There is a 1909 “Lincoln penny” attached to the probe arm of Curiosity, a unit of currency, as it were, stuck to its palm. On the face of it, this doesn’t seem such a remarkable idea, but on the coin there are three inscriptions: “In God We Trust,” “Liberty,” and the date. That money should precede us in the exploration of other worlds is regrettable, that the money is endorsed by ‘God’ that much more so. Who’s God? Which We? Trust in what?
The space between the robot and the American Indian is five hundred years wide. It measures the time from when Europeans first set foot in the Americas to now; Europeans fortified with the same God, endorsing the same material interests. There is a consistency to that space, therefore, a feeling that nothing has changed. There are no indigenous peoples on the Red Planet, but the mindset that anticipates encounters with otherworldly life forms apparently remains the same.
“Liberty” is a concept associated in particular with Abraham Lincoln, the President who is acknowledged for “freeing the slaves.” Liberty had been a founding principle of The United States, and almost a hundred years later, he had allowed African Americans to include themselves in the idea. Slavery was indeed a reason for Secession but the Emancipation of slaves was not the reason for the Civil War. As Lincoln himself put it, he would bring down the South if it meant freeing one slave, all the slaves, or no slaves at all.
To that end, a new breed of crony capitalists and fanatical militarists joined him in an unprecedented assault against their fellow citizens, both combatants and non-combatants alike. They censored the press, suspended habeas corpus, seized and imprisoned thousands without warrant in the North and introduced total war in the South to kill more Americans than all succeeding wars combined. Union General William Tecumseh Sherman, a leading exponent of killing women and children, coined the phrase, “War is Hell” to describe the carnage. Around the same time, “In God We Trust” first appeared on the money.
Since Emancipation had not been the reason for the war, there was no real plan for the integration of “blacks” and “whites” once it had been concluded. Plundering of the South’s material resources on the other hand, was well organized and ruthlessly carried out. When asked how the South – especially the abruptly emancipated slaves would cope with such profound disorientation – Lincoln replied, “Root, hog or die.” It would take another hundred years of inter-racial chaos for the ‘freed’ Americans to be granted the same rights as their fellow citizens. The disorientation nevertheless continues. Despite Lincoln’s moniker, the sentiment on the coin is hardly honest.

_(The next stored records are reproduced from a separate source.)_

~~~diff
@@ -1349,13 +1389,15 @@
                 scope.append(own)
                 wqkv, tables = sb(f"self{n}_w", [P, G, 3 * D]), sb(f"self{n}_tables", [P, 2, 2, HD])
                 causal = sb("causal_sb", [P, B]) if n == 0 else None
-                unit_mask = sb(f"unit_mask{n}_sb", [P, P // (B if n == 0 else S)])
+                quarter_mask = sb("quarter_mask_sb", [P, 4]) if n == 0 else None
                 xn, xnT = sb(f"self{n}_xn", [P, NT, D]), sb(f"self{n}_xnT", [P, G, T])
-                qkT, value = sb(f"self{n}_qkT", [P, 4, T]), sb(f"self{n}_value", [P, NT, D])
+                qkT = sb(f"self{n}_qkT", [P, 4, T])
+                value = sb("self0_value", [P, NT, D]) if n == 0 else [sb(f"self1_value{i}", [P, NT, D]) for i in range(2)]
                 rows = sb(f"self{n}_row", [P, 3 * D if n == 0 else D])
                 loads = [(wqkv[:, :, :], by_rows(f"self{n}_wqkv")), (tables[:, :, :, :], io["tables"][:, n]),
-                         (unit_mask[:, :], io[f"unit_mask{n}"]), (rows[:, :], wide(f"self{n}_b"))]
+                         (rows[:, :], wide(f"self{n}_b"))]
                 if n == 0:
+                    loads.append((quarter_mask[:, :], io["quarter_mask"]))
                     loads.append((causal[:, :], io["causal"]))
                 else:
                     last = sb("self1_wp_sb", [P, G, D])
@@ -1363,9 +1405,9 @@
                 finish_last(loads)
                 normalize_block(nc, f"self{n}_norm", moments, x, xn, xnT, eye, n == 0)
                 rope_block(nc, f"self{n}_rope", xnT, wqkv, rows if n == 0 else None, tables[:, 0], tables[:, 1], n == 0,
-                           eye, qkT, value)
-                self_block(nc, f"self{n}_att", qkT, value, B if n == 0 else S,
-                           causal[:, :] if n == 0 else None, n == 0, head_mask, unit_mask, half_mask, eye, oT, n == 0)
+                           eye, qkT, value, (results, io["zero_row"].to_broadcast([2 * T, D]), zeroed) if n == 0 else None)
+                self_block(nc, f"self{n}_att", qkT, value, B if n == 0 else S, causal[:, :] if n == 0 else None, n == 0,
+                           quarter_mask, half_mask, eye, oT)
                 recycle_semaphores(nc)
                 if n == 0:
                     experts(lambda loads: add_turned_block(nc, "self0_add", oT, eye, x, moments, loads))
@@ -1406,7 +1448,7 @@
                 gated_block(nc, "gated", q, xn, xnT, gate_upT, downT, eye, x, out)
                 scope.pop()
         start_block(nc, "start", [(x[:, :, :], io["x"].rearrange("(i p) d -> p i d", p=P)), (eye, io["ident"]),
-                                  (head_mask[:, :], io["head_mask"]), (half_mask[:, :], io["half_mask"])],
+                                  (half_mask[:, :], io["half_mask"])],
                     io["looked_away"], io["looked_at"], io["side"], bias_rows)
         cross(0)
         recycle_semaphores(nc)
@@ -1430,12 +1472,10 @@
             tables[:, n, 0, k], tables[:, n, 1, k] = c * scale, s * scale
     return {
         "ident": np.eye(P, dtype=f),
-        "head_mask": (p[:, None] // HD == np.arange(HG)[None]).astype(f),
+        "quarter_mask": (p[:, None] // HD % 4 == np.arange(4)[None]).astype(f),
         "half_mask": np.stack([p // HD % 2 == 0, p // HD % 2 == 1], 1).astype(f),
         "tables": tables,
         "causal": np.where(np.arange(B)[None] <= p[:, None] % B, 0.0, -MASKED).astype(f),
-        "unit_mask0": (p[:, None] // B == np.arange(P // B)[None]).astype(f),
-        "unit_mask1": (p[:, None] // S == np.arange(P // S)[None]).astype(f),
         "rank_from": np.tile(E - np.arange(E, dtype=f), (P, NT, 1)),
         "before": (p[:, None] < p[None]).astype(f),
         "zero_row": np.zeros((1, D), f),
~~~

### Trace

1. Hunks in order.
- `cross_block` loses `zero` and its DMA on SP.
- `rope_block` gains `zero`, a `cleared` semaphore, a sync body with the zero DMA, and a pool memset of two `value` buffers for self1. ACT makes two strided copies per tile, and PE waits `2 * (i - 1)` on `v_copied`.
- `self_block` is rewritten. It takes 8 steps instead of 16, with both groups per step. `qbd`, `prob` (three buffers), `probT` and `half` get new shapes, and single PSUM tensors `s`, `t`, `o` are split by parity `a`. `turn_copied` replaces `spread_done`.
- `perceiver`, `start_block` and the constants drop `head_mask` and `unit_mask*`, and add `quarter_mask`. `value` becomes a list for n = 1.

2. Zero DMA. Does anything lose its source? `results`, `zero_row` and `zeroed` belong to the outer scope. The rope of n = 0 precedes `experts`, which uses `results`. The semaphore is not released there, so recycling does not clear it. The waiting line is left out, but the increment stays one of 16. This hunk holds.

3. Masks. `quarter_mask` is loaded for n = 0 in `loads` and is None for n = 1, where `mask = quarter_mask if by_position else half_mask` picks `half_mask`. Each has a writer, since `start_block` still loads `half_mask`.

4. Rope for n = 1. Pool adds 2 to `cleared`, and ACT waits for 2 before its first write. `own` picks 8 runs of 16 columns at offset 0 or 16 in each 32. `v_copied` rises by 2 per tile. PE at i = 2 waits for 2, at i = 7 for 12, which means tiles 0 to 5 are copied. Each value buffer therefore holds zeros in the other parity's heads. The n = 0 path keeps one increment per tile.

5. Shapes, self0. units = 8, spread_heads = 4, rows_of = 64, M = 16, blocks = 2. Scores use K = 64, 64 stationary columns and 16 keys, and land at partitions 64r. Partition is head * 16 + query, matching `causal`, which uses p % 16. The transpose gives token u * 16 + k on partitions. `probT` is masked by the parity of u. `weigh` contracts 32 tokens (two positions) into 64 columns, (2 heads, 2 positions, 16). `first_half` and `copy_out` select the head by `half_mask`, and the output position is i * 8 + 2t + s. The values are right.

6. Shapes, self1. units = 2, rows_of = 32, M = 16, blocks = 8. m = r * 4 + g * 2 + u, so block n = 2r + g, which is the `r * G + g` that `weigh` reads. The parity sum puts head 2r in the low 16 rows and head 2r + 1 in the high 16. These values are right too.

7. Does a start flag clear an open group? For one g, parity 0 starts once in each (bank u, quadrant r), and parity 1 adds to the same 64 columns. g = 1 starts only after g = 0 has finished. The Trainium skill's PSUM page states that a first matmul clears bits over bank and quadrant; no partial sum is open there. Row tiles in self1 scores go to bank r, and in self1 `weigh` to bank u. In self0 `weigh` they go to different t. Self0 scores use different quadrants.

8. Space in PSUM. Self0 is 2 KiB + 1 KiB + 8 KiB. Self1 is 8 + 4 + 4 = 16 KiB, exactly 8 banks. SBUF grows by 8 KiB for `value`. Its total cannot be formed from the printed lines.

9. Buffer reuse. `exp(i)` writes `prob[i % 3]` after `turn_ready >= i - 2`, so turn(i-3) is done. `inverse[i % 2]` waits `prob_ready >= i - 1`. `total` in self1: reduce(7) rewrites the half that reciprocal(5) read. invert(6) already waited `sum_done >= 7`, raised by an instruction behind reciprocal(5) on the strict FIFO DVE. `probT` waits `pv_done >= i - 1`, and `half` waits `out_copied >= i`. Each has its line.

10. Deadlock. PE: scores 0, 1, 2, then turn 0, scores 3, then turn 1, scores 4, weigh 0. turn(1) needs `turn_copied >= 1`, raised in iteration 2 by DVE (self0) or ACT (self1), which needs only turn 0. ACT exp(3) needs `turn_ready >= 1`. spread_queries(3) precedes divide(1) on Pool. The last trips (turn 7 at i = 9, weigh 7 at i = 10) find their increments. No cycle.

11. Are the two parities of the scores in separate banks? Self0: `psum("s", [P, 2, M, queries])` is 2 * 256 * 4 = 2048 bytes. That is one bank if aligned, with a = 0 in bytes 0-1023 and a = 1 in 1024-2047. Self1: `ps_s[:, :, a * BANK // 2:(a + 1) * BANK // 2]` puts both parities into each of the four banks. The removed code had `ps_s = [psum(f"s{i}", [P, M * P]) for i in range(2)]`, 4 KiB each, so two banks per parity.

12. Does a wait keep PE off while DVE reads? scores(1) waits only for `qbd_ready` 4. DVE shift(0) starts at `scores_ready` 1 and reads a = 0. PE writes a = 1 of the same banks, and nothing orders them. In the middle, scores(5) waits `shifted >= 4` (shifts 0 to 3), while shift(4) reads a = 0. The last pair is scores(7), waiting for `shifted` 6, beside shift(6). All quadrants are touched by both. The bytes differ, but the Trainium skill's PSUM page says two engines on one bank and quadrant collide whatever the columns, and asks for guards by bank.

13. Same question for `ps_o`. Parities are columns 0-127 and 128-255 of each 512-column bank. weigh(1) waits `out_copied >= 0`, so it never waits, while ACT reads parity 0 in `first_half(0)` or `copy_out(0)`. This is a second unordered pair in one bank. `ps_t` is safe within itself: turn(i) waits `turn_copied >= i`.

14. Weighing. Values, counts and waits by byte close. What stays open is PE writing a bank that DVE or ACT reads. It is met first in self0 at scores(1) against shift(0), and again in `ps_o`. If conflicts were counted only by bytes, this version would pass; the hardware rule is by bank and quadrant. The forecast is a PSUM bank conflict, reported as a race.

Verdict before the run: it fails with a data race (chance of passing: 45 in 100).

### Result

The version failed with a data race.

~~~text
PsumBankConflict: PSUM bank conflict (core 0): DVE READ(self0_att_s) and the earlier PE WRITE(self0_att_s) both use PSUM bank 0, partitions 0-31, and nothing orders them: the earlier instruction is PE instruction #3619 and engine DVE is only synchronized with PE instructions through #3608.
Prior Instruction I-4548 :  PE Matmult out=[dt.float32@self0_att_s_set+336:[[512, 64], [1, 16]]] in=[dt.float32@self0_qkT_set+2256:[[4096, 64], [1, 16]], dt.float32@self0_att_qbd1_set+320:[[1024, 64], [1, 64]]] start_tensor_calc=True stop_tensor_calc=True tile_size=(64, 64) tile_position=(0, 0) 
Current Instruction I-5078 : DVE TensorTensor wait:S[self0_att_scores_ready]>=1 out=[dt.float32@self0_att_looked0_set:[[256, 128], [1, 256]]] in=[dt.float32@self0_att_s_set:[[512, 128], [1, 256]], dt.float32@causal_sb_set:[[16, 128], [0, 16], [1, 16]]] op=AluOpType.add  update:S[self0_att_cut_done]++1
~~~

Immediately after the Civil War came “The Indian Wars”, with many of the same soldiers reassigned to complete the process that had begun four hundred years before. Generals Sherman, Grant and Sheridan now applied the same total war principles to the forced relocation and removal of the indigenous Native Americans, a process that would continue into the next century.
1909, appropriately, was the year the “Lincoln penny” replaced the “Indian penny.” It was also the year Chief Red Cloud died at the age of 87 on the Pine Ridge Reservation. He had outlived all the other major Sioux leaders of the Indian Wars. “They made us many promises,” he said, ” more than I can remember. But they kept but one: They promised to take our land…and they took it.”
It is “They” who own the robot, the heirs to Lincoln’s totalitarian, overwhelming of “We.” Its outstretched arm reads, “Dishonesty, Ruthlessness and Greed.” We’re in good hands.
Curiosity is probably the most sophisticated device ever made, given its purpose, nothing in it, or on it, can possibly be extraneous. The penny therefore, had to be considered as critically as every other component. It is described as “…a calibration object…in the tradition of placing a coin, or other object of known scale as a size reference in close-up photographs of rocks… It gives the public a familiar object for perceiving size easily…”
Of all the objects possible, American money is apparently the most recognizable to the “public”. But if it is so intuitively understood, why not insert a disc that equals its proportions and explain why – something that avoids any kind of parochial, religious, nationalistic sentiment? How many metal workers, sculptors or artists in the world would have jumped at the opportunity to make an object that conforms to the same physical requirements; an object that would travel to another planet? They would have paid for the privilege. If it needed to be embossed with words, then why not the simplest and most relevant?
“Curiosity” “Peace” “2012”
Nothing else is necessary. There is no image that can possibly represent every human being on the planet, certainly not that of a politician. Space exploration isn’t about “tradition” it’s not even about what is. It’s about what might be.
The penny was a conscious decision. Either the ‘message’ was deliberately intended or simply a case of indifference – obliviousness in other words. “Oblivious” is a far worse sentiment than “God” for a conquistador to wear on its sleeve.